** Opening TASK MATERIAL block **
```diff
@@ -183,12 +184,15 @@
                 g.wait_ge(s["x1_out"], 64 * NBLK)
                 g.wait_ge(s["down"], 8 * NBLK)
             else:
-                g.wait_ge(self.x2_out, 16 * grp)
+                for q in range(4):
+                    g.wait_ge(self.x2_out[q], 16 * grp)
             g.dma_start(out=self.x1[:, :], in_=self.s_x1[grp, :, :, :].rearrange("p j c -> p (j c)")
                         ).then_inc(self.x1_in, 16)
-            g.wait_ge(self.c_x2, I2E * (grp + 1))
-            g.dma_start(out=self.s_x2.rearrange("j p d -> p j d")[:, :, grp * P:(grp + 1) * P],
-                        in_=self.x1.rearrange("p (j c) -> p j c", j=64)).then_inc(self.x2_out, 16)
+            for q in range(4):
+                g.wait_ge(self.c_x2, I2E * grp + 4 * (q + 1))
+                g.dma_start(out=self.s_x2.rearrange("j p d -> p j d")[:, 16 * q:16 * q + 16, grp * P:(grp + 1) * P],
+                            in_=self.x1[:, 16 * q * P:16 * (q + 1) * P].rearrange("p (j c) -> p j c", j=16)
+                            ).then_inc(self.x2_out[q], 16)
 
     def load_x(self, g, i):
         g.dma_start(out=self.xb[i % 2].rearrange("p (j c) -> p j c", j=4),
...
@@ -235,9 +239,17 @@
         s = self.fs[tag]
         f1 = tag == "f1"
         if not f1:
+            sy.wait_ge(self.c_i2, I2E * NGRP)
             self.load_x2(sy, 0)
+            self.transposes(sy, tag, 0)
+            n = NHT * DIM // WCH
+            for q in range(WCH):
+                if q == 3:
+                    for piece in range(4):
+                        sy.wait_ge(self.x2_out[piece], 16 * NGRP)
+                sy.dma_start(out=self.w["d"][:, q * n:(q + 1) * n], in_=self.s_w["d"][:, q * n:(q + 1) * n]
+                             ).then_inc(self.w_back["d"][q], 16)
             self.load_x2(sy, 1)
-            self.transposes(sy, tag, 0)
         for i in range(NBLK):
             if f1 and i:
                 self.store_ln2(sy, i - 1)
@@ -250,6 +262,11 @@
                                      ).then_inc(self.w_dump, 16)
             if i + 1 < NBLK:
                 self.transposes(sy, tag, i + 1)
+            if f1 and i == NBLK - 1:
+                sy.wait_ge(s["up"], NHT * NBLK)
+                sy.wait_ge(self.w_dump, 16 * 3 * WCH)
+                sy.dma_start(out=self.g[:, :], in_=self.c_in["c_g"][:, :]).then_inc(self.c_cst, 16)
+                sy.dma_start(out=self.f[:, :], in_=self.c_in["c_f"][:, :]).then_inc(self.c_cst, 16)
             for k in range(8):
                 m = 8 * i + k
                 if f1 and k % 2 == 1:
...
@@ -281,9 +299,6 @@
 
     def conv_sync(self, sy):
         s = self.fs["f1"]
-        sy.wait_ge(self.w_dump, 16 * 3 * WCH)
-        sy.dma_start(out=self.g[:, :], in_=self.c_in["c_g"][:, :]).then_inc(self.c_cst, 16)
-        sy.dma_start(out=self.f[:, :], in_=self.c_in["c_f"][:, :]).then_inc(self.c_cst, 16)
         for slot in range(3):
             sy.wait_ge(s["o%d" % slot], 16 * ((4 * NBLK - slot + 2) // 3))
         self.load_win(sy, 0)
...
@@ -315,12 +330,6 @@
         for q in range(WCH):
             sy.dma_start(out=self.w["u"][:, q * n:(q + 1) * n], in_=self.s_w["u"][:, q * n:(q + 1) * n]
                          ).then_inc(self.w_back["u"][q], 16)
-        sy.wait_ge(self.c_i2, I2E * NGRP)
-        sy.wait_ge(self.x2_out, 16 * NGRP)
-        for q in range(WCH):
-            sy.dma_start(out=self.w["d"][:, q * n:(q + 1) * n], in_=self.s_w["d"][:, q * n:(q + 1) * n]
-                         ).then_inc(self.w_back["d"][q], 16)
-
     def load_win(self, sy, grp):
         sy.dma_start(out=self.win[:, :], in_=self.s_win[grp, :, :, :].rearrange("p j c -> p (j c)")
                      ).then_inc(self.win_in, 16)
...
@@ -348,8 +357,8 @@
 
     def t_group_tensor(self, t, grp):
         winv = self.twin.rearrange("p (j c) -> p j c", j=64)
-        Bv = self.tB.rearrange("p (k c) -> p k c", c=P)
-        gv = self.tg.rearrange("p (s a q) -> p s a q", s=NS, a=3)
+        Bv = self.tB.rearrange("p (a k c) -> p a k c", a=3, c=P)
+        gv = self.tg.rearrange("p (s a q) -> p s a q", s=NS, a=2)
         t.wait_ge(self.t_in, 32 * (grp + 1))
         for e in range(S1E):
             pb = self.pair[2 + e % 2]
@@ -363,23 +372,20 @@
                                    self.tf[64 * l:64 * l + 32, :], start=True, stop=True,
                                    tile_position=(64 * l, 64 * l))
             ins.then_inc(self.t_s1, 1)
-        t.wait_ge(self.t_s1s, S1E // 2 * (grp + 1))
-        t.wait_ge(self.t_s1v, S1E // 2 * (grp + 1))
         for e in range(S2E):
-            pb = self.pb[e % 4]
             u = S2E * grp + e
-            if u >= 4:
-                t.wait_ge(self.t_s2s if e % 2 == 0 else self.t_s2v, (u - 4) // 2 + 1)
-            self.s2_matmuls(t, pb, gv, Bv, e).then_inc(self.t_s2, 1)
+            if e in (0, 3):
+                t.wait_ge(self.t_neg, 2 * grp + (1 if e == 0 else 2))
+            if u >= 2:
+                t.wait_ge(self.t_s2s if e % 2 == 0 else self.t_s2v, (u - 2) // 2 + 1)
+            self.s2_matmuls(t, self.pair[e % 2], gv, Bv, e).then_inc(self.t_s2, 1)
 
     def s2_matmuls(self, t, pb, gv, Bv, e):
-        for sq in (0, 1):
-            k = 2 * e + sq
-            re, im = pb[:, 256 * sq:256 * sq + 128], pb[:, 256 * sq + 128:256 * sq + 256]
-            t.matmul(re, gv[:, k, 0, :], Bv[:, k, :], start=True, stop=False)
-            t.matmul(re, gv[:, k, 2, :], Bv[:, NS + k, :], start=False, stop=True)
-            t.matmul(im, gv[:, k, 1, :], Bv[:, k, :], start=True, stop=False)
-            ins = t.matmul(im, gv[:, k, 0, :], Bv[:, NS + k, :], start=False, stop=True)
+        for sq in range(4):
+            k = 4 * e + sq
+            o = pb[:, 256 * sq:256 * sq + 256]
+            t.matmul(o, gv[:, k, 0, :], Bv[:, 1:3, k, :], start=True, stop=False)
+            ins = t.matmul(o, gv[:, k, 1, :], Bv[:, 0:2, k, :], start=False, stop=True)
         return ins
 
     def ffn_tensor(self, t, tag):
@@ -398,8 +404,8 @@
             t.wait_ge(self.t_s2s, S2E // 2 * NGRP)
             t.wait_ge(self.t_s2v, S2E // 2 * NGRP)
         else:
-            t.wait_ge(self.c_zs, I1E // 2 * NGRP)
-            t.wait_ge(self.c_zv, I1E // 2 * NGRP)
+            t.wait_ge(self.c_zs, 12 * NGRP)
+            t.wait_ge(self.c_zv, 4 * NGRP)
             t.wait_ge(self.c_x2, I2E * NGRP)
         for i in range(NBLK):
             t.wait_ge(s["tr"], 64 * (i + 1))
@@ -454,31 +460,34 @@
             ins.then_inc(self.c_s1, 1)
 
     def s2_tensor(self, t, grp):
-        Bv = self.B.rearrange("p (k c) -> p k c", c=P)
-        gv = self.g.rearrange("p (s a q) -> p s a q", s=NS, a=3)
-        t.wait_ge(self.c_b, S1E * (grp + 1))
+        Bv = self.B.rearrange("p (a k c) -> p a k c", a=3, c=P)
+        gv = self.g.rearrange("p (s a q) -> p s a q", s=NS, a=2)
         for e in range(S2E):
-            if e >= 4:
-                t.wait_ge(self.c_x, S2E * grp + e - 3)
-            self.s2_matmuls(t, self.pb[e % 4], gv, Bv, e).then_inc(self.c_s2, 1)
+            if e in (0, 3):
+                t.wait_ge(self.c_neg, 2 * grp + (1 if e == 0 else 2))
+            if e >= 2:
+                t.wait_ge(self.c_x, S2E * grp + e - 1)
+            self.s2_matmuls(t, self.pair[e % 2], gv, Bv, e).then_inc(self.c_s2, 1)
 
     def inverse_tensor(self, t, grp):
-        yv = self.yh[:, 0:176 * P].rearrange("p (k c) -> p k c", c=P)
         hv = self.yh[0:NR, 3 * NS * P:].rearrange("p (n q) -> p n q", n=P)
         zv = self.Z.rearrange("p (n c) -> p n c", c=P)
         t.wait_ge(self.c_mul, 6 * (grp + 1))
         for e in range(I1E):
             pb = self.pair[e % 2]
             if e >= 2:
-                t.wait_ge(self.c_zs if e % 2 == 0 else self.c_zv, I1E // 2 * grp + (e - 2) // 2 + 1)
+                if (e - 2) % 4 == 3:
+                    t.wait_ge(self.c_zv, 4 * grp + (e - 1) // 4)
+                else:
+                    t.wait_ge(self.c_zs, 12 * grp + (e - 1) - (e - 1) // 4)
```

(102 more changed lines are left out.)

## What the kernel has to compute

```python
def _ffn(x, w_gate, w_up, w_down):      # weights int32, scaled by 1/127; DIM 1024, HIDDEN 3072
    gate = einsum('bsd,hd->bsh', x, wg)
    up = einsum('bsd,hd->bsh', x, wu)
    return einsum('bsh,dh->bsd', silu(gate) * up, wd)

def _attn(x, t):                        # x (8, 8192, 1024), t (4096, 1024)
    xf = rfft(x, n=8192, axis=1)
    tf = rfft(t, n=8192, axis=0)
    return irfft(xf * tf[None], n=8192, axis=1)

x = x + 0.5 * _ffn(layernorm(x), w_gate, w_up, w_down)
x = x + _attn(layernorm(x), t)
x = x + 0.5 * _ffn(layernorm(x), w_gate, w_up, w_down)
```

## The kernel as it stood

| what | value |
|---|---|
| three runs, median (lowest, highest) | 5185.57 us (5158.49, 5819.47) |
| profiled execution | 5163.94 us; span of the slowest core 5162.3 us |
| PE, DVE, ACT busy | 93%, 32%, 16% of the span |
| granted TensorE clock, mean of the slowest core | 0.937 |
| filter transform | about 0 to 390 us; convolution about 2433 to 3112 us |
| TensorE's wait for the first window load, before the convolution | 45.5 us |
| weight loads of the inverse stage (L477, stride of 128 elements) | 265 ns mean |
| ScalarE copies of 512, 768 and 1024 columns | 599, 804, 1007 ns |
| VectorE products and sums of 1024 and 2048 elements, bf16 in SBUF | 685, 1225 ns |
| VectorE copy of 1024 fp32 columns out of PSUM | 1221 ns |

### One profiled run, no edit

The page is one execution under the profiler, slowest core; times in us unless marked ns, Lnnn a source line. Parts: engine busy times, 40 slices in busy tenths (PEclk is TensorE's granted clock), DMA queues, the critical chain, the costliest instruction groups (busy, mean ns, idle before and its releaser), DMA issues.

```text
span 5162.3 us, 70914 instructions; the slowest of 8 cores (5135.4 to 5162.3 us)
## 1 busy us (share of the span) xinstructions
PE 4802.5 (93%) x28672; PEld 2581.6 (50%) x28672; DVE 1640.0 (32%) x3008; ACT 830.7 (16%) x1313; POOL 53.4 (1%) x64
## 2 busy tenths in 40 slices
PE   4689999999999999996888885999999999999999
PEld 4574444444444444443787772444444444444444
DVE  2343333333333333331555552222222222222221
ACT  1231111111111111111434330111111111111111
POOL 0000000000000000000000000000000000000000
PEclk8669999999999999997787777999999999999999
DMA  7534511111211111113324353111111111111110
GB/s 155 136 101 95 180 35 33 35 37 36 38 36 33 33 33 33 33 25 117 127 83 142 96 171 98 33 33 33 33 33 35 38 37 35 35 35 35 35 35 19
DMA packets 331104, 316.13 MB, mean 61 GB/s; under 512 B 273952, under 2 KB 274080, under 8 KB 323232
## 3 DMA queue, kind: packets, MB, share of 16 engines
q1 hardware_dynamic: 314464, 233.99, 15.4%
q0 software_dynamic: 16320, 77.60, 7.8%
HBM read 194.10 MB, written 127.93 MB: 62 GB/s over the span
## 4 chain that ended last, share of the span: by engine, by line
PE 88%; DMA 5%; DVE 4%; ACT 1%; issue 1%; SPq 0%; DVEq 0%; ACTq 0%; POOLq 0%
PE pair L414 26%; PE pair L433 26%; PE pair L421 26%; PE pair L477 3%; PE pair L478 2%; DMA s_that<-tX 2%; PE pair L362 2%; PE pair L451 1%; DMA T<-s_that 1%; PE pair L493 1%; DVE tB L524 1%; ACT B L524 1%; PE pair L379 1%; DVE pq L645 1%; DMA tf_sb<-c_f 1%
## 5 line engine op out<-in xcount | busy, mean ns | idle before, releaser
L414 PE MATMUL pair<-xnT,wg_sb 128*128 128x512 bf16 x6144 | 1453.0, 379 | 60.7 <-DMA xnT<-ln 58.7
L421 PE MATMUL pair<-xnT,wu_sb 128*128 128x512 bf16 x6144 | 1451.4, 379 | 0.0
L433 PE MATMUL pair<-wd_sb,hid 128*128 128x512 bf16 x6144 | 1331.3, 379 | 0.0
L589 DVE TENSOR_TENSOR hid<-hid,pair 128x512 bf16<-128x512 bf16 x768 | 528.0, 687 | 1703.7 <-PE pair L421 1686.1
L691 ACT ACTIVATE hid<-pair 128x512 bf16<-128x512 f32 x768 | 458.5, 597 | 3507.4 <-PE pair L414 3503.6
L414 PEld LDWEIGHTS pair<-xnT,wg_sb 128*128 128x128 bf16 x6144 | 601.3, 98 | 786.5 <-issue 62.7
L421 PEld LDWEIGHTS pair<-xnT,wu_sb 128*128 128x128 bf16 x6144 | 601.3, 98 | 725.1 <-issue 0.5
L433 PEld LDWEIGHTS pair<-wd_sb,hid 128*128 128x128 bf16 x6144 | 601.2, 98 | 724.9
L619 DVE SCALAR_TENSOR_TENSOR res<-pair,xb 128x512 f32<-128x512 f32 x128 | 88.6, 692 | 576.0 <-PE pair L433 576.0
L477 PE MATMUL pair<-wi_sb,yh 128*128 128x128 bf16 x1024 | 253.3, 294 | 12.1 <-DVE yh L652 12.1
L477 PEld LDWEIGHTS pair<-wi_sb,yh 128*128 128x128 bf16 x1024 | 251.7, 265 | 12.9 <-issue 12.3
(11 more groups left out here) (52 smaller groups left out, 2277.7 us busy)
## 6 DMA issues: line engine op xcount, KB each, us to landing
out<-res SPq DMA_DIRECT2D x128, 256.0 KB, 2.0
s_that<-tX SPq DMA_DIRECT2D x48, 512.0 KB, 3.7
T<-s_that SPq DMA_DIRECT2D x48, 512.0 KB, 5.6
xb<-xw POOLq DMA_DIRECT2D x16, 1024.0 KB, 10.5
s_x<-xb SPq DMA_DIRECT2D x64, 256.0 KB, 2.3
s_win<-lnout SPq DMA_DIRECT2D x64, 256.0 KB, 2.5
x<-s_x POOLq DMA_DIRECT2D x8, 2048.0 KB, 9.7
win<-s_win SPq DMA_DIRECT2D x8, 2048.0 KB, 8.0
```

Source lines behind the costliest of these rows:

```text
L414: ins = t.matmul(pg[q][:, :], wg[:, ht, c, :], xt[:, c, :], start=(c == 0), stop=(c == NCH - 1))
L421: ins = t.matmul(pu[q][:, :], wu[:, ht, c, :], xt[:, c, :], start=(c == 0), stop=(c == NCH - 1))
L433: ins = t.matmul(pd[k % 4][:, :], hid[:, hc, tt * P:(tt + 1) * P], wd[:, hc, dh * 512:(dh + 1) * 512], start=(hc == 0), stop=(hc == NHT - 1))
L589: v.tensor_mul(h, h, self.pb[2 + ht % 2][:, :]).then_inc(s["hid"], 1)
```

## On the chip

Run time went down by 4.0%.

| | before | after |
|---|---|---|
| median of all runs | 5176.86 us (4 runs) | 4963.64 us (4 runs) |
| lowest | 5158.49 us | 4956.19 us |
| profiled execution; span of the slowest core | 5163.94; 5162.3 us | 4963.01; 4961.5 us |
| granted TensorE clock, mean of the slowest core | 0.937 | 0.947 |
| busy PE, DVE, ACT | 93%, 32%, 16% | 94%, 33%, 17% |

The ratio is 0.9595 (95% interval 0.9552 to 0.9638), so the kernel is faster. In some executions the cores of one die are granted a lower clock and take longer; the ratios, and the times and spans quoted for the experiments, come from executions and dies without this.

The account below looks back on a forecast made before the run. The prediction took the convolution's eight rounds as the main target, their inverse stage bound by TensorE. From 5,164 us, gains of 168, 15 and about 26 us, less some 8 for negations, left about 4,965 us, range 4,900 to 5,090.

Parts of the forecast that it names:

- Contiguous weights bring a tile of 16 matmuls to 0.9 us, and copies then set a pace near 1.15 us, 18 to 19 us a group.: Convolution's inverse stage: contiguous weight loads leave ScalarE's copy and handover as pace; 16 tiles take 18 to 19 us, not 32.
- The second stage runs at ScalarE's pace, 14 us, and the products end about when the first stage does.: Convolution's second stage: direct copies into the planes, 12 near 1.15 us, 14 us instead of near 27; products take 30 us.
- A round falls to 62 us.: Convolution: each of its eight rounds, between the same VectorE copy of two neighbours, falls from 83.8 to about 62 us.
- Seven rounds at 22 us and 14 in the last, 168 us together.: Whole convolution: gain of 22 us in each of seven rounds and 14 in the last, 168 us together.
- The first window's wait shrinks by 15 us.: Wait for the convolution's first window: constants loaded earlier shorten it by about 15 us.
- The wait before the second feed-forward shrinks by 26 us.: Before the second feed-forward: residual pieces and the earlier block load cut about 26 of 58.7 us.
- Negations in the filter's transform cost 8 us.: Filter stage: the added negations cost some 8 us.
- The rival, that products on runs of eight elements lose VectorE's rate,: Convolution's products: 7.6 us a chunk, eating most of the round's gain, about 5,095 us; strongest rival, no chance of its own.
** Closing TASK MATERIAL block **
ASSIGNMENT: Looking at the entries, how many lines contain the string "share"? The answer is that number alone.

ANSWER FOR THIS EXERCISE: 3